Pull out of the data below the stretch of lines bounded by the one containing "a to tag h." and the one containing "2. Constants. The", both bounds included, unchanged.

Data entries:
------------------------------------------------

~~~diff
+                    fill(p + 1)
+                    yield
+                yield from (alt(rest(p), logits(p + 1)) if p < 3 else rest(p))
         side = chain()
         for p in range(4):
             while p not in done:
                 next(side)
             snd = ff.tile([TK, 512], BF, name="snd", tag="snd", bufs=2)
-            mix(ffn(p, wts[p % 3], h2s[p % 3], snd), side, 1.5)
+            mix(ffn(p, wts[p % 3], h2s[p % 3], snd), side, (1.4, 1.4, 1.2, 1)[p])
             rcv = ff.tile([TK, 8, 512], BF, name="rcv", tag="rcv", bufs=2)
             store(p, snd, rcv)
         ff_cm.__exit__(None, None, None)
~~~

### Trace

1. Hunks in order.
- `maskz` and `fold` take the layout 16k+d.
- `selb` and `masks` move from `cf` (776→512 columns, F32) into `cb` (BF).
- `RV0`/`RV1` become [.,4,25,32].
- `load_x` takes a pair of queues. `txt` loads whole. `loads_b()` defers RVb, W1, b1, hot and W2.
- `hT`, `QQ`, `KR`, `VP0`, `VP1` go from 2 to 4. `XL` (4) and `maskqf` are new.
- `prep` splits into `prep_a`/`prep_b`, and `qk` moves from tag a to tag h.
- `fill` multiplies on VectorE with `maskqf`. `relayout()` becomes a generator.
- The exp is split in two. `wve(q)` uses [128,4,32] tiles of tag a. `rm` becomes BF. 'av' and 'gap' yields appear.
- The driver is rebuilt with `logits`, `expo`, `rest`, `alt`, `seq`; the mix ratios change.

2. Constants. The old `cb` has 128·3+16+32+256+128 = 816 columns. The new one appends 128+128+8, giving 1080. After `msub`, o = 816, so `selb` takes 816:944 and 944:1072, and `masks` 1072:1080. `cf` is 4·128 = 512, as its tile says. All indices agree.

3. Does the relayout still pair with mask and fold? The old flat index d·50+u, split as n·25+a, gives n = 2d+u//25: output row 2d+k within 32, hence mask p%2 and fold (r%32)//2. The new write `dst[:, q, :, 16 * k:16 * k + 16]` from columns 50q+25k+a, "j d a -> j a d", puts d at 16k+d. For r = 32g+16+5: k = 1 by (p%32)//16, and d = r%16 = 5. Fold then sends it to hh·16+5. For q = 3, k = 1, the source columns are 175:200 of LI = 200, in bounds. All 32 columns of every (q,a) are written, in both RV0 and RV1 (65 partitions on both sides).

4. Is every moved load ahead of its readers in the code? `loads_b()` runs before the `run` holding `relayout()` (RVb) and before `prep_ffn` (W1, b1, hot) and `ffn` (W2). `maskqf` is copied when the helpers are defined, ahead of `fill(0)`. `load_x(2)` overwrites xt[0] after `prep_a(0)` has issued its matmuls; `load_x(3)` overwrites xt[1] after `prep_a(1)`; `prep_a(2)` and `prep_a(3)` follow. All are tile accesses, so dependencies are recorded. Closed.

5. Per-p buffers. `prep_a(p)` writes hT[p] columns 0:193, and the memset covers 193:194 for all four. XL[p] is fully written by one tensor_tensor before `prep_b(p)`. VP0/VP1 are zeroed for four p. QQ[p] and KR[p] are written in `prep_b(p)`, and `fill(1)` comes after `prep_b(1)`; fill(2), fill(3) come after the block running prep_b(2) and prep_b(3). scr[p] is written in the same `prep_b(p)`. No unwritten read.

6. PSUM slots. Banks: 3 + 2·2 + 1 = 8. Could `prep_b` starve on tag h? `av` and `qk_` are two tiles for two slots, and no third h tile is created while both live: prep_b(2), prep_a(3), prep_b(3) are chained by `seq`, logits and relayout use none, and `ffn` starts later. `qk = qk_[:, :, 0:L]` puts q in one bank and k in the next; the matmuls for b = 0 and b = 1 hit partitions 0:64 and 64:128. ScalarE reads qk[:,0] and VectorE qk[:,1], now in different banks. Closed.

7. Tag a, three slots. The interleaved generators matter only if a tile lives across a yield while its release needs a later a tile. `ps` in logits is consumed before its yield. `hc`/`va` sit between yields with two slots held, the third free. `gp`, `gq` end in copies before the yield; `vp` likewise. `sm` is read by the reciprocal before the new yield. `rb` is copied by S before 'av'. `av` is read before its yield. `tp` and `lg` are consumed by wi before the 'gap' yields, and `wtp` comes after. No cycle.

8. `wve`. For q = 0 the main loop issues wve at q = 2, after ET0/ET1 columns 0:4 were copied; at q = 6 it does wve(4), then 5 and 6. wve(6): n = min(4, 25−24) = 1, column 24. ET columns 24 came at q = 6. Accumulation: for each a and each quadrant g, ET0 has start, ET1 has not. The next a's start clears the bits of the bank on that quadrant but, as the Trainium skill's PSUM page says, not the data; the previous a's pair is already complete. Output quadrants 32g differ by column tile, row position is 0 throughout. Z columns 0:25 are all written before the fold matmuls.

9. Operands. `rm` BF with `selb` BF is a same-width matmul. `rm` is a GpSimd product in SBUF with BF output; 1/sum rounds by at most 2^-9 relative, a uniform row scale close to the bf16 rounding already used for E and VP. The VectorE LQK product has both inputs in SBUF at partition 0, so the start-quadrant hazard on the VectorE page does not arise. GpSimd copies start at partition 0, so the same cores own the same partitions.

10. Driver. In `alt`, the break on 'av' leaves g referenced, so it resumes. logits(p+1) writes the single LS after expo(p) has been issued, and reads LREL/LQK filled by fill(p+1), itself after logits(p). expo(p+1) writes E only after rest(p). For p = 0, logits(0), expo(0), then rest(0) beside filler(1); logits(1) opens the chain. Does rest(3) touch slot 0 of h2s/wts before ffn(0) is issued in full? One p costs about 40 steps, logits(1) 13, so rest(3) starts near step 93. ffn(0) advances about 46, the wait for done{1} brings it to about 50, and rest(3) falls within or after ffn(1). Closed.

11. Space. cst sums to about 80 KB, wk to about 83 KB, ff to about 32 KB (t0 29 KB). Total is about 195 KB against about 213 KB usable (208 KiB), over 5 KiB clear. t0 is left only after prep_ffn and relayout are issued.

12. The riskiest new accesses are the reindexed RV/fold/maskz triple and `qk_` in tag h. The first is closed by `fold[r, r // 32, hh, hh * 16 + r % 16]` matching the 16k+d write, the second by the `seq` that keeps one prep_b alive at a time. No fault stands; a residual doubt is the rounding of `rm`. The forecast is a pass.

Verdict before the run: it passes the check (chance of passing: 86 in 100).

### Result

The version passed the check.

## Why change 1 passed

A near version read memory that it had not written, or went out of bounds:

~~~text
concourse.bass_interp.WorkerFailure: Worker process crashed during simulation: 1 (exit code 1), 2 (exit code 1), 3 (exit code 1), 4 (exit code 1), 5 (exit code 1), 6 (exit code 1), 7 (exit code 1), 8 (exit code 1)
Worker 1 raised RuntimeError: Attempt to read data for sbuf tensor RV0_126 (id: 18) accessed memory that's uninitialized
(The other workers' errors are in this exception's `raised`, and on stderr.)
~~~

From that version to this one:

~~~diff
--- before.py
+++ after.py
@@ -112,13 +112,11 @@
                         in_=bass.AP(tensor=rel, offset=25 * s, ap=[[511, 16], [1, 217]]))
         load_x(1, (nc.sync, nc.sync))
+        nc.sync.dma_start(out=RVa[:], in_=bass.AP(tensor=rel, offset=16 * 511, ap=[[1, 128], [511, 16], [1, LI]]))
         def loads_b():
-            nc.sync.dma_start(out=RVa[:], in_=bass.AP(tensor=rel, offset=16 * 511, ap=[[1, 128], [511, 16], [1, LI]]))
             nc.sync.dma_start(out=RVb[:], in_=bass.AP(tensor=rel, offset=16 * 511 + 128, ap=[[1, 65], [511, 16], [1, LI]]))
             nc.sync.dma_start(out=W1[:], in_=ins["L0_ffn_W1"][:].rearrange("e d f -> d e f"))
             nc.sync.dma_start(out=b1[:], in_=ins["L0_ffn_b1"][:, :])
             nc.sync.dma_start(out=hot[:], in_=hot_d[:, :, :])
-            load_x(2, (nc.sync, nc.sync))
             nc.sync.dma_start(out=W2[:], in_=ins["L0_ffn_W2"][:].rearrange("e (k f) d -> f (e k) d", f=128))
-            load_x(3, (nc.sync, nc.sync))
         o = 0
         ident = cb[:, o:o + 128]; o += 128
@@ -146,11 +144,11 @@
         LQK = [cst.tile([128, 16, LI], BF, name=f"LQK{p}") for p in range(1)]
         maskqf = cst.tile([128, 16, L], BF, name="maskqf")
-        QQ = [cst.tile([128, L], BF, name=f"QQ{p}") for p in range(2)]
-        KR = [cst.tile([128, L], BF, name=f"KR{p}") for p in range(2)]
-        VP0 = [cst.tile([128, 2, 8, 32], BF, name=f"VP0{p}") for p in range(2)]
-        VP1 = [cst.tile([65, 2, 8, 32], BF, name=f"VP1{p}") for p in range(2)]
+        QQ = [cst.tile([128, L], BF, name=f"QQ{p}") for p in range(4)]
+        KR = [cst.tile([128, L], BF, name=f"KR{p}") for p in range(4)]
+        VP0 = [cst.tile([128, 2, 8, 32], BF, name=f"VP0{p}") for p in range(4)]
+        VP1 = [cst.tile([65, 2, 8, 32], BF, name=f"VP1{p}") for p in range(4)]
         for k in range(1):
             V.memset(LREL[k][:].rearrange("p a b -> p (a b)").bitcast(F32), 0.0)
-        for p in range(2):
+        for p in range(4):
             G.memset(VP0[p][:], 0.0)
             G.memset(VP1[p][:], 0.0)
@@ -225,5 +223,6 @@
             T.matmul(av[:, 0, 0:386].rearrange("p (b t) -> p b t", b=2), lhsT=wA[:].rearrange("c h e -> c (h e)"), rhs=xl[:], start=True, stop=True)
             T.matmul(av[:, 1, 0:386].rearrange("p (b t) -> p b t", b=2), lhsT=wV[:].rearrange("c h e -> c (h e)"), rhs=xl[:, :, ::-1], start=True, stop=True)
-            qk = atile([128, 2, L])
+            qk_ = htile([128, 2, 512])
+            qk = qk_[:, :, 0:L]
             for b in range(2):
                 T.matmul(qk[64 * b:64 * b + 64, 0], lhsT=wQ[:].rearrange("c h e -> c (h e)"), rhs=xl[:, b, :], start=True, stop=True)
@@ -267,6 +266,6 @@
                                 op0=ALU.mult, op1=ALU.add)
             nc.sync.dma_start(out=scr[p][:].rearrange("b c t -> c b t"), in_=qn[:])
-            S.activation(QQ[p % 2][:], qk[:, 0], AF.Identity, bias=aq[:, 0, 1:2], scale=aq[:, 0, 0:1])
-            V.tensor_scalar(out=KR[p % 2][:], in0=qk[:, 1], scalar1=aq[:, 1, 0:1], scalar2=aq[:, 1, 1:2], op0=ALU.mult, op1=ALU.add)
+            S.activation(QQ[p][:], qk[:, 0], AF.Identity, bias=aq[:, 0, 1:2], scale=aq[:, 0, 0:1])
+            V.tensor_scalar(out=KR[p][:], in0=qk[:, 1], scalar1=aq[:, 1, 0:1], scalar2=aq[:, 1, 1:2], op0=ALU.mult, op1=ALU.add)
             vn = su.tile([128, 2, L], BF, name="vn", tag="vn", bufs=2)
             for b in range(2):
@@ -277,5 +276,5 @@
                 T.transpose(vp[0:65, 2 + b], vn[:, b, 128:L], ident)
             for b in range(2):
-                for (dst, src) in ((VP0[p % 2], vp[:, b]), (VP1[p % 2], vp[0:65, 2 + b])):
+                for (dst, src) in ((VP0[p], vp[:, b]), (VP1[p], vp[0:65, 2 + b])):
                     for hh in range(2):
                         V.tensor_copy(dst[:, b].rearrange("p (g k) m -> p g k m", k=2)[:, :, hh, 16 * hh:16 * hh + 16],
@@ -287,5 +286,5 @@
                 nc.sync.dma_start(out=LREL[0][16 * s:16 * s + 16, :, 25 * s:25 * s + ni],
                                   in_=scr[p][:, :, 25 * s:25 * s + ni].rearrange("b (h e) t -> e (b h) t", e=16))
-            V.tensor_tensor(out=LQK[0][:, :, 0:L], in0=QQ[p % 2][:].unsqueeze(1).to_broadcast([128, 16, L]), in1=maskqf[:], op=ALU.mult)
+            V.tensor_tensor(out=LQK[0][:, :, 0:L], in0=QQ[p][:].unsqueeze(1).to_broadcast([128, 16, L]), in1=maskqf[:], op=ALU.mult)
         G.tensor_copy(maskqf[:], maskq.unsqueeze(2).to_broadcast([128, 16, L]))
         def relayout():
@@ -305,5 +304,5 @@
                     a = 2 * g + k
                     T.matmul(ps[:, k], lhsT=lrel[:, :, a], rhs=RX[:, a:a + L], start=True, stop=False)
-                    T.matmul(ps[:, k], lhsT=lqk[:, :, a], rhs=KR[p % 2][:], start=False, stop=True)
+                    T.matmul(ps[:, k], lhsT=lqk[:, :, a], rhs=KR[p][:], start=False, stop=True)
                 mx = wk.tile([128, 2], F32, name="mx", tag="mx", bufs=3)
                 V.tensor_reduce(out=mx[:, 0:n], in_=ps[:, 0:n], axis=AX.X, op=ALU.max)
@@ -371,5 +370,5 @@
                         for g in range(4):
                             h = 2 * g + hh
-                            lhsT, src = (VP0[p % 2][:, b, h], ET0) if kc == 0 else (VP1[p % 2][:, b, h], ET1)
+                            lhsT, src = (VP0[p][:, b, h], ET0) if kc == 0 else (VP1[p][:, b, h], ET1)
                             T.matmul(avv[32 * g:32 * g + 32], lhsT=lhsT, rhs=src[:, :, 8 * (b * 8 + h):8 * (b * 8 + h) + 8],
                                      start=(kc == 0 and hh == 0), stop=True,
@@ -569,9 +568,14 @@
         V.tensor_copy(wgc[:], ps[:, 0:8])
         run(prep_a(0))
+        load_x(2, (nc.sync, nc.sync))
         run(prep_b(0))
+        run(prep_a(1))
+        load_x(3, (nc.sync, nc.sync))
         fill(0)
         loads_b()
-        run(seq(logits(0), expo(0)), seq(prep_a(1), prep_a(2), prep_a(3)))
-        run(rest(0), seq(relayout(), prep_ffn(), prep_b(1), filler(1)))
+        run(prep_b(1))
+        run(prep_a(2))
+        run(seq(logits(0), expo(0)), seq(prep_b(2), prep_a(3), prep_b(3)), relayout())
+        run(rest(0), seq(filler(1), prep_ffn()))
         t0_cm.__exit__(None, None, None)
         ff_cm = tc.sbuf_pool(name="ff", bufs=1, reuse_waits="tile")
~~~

------------------------------------------------

**THE ANSWER**:
- `prep` splits into `prep_a`/`prep_b`, and `qk` moves from tag a to tag h.
- `fill` multiplies on VectorE with `maskqf`. `relayout()` becomes a generator.
- The exp is split in two. `wve(q)` uses [128,4,32] tiles of tag a. `rm` becomes BF. 'av' and 'gap' yields appear.
- The driver is rebuilt with `logits`, `expo`, `rest`, `alt`, `seq`; the mix ratios change.

2. Constants. The old `cb` has 128·3+16+32+256+128 = 816 columns. The new one appends 128+128+8, giving 1080. After `msub`, o = 816, so `selb` takes 816:944 and 944:1072, and `masks` 1072:1080. `cf` is 4·128 = 512, as its tile says. All indices agree.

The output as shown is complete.